While at the 2015 Homecoming Ceremonies at the Palmer Campus, some of the contents in this

publication, The Art of Palpation, were also presented. Although it was demonstrated that a wooden stick

effortlessly may produce an indentation in edematous tissue to observe the effects and grades of

inflammatory lesions, which are relative to the swelling of subluxations, the ability of sensing

inflammations through a wooden stick on the other hand was impossible to confirm and therefore harder

to verify scientifically. However, if future funding will become available by donations from chiropractic

physicians using this palpation procedure, scientific research of its effects may possibly be undertaken.

*

The new diagnostic and therapeutic methods, in particular the use of the PAI, may in the future make

chiropractic a world-leading prophylactic therapy providing the most efficient clinical examinations and

best treatments of postural balance, unsurpassed in treating scoliosis and reducing loads in posture.

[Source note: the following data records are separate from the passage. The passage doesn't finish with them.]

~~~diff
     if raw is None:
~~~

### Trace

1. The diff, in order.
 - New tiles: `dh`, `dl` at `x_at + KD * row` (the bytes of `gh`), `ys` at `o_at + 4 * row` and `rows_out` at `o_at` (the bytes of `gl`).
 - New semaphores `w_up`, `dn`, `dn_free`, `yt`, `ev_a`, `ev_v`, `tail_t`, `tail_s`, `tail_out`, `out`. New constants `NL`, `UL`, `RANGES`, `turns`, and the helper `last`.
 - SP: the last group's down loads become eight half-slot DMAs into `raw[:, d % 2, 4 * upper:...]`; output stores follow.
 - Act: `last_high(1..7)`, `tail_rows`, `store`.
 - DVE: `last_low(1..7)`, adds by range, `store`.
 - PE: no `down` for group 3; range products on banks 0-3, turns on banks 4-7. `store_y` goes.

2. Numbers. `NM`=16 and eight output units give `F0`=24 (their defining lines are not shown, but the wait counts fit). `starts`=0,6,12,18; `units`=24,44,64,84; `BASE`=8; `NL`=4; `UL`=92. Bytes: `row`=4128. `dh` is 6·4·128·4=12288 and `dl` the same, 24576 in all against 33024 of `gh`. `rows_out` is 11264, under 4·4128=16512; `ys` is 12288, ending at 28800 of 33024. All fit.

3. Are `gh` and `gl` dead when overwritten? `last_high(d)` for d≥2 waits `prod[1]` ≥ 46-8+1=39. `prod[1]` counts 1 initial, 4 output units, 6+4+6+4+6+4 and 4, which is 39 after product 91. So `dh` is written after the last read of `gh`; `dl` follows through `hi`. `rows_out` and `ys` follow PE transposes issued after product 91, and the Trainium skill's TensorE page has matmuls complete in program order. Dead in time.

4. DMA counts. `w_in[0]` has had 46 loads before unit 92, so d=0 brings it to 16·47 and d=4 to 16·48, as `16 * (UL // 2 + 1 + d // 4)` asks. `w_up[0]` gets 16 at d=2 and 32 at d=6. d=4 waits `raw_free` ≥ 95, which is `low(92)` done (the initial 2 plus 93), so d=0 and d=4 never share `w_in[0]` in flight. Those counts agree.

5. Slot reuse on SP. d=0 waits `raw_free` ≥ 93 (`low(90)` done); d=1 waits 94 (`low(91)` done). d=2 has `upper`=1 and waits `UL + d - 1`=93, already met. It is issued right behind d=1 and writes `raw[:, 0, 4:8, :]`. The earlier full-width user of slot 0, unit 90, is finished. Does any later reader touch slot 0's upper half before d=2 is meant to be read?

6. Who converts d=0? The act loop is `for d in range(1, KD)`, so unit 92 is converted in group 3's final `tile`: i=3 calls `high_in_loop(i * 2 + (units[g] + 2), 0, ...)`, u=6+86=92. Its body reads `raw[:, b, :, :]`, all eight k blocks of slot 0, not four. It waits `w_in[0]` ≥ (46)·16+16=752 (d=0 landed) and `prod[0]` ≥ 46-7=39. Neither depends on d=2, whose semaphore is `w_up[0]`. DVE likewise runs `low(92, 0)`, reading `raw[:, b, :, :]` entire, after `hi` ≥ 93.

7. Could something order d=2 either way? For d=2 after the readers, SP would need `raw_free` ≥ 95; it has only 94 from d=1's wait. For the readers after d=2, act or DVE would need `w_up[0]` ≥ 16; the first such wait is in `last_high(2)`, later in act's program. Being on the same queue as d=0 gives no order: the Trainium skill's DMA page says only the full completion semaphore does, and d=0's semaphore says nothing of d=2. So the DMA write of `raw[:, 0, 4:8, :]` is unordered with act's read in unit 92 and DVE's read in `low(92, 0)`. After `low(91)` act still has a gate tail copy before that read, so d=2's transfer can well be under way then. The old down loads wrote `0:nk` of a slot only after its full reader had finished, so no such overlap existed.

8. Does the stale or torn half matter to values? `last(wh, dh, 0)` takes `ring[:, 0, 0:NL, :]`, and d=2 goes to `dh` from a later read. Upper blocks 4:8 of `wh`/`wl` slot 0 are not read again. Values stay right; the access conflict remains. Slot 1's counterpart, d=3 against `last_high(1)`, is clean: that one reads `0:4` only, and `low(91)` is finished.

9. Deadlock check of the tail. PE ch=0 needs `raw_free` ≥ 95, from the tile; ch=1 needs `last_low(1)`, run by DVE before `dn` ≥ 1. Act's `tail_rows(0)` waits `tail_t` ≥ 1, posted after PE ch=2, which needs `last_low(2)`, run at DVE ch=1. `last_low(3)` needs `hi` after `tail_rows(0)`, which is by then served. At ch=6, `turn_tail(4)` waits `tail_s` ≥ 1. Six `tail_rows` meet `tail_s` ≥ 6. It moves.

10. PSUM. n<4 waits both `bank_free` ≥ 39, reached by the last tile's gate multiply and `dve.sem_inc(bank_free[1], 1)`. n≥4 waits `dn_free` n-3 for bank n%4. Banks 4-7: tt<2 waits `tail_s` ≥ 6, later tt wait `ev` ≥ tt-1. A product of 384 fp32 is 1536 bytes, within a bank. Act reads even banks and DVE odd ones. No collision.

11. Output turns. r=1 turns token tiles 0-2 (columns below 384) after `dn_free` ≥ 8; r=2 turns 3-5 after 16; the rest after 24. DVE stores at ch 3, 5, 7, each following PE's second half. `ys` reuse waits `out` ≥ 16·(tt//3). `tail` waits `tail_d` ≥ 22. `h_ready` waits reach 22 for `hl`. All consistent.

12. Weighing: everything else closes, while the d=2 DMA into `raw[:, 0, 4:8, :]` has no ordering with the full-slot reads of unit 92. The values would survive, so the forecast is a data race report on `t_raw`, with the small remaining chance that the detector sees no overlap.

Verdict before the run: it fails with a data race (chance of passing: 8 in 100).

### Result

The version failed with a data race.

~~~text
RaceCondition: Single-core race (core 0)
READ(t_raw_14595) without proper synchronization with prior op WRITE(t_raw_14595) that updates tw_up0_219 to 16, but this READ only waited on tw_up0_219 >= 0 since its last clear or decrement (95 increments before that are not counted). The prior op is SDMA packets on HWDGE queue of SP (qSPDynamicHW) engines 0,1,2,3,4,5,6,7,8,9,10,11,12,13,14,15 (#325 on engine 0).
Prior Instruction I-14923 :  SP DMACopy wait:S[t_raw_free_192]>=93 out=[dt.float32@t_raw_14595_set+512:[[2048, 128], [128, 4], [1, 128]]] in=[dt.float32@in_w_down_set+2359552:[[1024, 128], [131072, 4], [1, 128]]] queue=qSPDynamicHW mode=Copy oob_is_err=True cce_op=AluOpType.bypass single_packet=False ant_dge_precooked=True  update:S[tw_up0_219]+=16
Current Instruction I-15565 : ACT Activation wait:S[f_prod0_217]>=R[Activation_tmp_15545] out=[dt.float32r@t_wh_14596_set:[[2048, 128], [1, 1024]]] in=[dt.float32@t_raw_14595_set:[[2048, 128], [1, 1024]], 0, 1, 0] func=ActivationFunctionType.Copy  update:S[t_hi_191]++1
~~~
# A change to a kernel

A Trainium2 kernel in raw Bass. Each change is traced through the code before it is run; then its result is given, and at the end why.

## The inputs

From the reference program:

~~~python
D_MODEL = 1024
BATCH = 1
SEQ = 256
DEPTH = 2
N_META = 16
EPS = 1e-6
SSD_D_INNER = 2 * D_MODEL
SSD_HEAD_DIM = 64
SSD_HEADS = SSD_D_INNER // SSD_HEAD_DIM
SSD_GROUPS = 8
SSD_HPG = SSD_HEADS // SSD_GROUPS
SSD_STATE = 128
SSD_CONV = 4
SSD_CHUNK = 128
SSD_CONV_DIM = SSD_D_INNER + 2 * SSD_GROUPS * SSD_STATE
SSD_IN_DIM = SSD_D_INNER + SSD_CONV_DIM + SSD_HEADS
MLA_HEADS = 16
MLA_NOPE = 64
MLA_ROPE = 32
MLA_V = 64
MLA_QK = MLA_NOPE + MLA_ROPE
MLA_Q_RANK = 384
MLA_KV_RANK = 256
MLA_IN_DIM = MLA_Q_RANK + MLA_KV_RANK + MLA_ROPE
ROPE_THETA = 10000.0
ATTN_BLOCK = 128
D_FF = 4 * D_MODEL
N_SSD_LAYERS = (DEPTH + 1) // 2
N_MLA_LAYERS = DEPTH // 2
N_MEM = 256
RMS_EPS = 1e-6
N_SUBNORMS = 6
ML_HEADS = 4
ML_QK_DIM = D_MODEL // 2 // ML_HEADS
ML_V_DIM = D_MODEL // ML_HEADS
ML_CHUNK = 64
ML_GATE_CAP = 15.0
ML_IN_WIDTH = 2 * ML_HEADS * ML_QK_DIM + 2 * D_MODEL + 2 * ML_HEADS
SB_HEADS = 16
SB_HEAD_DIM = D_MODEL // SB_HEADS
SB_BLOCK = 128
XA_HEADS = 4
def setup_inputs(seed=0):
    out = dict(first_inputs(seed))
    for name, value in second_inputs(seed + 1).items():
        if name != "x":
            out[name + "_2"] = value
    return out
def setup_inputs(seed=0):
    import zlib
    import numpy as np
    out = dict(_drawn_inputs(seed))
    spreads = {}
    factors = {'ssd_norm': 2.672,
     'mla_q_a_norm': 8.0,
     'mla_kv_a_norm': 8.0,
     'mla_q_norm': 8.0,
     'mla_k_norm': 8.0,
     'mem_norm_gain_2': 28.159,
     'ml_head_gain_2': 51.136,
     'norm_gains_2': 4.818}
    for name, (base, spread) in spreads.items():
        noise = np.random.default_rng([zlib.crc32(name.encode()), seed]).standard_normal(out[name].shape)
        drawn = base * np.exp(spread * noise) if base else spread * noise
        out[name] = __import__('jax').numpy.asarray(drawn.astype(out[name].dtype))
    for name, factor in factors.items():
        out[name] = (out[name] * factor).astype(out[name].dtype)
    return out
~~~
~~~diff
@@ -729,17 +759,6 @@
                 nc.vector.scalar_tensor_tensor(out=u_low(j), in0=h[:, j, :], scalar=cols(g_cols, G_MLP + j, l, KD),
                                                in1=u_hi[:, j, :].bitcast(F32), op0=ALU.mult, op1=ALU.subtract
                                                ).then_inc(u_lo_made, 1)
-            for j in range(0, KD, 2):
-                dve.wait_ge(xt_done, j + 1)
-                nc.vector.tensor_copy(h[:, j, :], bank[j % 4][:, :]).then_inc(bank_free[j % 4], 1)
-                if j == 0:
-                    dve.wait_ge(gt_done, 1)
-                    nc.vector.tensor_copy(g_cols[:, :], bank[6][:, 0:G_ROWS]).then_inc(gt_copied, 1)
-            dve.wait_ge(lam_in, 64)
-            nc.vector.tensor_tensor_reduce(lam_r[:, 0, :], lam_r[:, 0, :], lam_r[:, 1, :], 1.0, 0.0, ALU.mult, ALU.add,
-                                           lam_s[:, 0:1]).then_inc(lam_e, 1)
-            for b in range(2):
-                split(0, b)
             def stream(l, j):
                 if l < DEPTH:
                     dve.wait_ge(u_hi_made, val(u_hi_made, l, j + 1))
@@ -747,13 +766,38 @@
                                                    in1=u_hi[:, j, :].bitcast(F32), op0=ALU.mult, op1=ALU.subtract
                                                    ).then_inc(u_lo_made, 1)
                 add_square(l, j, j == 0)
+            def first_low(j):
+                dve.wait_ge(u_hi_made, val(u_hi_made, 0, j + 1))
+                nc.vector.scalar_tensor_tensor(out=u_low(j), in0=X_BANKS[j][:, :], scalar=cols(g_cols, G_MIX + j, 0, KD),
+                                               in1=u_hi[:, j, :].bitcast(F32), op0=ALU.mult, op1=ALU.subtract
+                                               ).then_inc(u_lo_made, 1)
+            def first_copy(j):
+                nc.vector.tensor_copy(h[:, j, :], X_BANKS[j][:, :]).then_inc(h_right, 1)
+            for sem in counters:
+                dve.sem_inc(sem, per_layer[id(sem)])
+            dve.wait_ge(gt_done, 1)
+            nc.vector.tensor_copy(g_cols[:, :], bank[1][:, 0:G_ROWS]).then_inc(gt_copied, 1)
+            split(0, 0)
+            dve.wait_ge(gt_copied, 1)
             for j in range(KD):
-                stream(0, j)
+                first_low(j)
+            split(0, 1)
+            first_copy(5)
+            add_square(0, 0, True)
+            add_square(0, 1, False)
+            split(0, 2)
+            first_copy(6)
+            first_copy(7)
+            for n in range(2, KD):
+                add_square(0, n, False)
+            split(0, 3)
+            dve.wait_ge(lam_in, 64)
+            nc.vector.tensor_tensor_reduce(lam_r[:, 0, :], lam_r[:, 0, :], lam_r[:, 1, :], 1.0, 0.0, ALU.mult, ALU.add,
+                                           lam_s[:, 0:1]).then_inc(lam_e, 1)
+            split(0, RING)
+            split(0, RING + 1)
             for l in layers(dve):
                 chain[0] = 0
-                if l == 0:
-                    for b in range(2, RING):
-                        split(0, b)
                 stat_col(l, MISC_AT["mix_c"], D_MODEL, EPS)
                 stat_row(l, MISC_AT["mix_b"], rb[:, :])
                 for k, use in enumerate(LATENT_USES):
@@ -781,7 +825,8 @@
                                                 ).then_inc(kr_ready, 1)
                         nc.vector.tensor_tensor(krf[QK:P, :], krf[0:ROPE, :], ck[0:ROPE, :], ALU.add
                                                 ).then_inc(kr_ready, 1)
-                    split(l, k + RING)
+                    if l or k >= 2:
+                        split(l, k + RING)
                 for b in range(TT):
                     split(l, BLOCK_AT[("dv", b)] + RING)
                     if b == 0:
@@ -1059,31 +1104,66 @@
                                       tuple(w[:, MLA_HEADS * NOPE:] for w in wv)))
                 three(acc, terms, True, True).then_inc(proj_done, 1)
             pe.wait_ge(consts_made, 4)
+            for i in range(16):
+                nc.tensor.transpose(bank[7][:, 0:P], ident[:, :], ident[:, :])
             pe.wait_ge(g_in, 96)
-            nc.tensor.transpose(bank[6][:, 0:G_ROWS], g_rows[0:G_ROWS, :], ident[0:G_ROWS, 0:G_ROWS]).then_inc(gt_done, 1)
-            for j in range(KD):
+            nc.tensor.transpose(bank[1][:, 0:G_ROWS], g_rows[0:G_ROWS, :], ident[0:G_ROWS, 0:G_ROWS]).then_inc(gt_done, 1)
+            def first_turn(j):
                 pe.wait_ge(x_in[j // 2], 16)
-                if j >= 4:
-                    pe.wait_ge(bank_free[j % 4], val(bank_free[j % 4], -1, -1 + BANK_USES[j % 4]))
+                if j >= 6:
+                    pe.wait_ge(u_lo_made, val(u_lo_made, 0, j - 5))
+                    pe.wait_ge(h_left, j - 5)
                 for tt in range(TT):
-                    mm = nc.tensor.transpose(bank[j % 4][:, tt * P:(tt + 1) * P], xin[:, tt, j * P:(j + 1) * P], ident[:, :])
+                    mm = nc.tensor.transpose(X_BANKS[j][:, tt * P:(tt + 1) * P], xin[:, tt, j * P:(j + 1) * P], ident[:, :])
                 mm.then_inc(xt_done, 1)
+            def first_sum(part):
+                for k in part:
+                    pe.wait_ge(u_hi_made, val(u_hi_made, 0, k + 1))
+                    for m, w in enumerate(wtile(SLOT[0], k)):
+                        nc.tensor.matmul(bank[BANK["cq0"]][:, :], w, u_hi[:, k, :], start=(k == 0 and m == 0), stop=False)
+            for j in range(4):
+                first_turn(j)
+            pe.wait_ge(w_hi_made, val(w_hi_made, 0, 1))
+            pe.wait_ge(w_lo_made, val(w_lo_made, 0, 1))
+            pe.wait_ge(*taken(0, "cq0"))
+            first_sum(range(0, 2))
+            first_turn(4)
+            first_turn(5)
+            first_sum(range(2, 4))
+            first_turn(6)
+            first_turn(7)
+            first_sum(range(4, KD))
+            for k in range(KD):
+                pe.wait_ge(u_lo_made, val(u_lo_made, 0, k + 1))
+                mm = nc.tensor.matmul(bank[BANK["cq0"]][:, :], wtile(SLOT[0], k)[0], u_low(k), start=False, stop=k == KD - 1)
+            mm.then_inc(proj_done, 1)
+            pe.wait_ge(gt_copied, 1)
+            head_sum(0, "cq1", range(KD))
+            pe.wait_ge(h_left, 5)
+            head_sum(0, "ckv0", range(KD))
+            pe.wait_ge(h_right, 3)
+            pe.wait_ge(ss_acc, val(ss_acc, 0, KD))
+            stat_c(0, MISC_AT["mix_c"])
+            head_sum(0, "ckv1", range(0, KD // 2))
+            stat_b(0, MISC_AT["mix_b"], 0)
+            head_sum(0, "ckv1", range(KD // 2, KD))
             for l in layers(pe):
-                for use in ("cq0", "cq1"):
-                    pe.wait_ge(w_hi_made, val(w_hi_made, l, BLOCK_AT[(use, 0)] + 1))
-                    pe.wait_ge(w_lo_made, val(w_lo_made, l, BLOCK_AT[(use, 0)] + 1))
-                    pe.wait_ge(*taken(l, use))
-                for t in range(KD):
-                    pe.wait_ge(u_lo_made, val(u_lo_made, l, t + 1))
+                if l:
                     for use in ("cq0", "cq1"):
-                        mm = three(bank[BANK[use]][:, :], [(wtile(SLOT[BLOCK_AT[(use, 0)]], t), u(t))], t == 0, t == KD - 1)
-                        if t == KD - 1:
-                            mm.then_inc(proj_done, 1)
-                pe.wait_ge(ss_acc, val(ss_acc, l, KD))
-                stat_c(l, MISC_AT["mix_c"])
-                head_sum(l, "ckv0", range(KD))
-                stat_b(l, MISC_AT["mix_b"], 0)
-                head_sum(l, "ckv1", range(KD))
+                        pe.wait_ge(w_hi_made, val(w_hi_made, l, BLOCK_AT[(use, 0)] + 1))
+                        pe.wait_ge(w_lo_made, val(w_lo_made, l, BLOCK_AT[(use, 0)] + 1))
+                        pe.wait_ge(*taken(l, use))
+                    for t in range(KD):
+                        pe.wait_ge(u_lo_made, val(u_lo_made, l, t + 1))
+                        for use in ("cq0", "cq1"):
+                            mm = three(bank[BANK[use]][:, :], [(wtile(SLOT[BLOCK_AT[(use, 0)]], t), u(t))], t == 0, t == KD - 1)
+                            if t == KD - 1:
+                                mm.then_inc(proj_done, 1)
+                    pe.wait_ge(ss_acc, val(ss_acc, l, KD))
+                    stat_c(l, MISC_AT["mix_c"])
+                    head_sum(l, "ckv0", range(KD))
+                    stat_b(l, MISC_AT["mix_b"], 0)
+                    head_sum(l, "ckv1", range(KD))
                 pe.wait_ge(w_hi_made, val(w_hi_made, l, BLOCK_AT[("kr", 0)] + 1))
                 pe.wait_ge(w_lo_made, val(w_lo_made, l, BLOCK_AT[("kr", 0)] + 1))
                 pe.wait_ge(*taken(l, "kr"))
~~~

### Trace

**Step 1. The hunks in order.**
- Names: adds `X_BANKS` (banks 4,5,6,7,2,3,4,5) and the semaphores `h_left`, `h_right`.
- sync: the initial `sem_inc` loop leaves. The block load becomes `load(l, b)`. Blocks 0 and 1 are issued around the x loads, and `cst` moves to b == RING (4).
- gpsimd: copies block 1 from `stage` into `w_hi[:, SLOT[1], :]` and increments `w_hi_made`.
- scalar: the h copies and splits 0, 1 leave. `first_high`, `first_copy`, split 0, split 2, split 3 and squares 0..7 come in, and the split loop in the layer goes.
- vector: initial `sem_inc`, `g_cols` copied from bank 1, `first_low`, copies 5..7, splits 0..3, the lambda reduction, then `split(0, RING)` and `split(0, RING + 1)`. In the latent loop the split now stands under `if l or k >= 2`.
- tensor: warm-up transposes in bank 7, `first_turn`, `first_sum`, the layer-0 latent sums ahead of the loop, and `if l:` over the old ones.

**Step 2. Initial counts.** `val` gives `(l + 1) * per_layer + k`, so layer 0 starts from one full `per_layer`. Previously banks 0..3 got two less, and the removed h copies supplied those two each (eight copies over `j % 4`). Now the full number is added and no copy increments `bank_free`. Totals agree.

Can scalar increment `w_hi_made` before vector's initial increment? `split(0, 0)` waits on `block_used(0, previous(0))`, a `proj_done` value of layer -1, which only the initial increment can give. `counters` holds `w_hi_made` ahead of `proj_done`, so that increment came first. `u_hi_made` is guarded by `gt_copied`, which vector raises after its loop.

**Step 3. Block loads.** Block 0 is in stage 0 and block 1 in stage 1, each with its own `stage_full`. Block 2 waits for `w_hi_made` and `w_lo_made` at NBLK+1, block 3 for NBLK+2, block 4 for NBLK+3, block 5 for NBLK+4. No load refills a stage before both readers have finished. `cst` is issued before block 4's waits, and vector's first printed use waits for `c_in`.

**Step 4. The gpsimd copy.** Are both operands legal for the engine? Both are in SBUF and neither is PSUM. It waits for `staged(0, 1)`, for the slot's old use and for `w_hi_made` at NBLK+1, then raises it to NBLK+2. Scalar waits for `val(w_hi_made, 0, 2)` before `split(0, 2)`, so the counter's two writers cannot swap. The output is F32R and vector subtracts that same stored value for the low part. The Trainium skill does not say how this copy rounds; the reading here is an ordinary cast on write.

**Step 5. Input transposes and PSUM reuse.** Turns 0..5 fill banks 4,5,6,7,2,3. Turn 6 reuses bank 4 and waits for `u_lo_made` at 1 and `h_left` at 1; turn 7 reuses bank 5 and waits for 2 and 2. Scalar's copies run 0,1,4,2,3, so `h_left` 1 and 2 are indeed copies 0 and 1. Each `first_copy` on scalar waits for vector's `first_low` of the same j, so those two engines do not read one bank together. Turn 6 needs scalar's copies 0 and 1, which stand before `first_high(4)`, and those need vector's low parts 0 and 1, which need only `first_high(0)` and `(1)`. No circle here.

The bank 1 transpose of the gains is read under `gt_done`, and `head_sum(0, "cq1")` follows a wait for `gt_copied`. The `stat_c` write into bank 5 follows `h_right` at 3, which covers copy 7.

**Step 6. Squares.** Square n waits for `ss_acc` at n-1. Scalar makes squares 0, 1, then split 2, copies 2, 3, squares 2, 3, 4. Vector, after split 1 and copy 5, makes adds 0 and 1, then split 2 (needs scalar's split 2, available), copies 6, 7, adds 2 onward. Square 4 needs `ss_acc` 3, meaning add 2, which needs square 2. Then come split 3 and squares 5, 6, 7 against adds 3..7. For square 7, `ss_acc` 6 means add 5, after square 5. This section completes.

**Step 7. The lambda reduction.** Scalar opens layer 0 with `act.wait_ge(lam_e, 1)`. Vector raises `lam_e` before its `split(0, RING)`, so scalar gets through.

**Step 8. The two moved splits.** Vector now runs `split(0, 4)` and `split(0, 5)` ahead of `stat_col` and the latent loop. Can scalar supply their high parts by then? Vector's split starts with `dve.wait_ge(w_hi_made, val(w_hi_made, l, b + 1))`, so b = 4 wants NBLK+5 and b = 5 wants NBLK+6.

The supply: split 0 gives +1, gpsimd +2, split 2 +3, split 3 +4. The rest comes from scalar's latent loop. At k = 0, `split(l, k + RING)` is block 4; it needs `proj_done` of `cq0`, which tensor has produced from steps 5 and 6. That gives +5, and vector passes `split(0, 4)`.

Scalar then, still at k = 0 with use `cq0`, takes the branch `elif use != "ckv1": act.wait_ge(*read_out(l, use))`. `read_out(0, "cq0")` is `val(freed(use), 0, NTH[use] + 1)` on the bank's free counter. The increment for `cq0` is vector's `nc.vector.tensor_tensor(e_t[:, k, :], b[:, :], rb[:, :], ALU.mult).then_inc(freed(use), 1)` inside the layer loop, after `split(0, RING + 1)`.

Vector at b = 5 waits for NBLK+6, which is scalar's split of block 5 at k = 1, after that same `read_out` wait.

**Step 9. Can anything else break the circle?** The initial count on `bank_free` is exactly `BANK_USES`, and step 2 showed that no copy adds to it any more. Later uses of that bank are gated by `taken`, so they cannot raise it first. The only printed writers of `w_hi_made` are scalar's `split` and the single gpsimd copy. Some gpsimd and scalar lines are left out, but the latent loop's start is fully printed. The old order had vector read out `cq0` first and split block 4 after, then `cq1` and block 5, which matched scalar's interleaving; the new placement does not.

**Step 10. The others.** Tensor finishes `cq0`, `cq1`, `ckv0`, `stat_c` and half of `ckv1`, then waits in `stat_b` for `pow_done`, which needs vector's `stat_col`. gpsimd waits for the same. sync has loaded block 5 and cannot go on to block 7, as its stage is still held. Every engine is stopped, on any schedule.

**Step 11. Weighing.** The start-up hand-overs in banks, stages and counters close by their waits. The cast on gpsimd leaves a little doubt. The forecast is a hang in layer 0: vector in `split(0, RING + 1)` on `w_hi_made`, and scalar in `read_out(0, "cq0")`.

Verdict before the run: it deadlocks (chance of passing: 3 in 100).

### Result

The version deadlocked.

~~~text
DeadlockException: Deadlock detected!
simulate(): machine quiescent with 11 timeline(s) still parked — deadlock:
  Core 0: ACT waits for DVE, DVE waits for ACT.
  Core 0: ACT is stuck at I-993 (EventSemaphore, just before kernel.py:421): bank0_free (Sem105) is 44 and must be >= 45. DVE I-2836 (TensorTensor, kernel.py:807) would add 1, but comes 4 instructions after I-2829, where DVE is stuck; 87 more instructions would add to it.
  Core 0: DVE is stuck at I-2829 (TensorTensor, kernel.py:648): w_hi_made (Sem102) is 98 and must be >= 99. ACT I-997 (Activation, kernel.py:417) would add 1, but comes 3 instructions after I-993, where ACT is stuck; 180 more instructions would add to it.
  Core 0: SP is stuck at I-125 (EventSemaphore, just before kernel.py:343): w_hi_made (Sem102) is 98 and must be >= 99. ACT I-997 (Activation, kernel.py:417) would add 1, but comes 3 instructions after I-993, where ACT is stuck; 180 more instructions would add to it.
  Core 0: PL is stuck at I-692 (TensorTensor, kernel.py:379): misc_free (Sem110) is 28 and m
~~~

When correct postural examinations, including the K-S Test, have been implemented in chiropractic

therapy, chiropractic physicians will no longer have to rely on poor diagnostic measurements of postures

affected by different pressures created by lying on a bench, which press normally balanced postures into

different shapes with altered measurements, thereafter resulting in poor and improper postural

corrections.

*

If chiropractic physicians, professors and college administrators listen, discuss, and talk to each other

more openly and more often, also in general avoid automatically dismissing all new therapeutic methods

not yet accepted in the set of courses at chiropractic colleges, the chiropractic profession will become the

best it has ever been.

*

28

The conclusion of this author’s visit to his alma mater and fountainhead of chiropractic is that the future

in general may be very good for the chiropractic profession if the aforementioned new methods are

evaluated and undertaken research, and thereafter if verified, is implemented into chiropractic.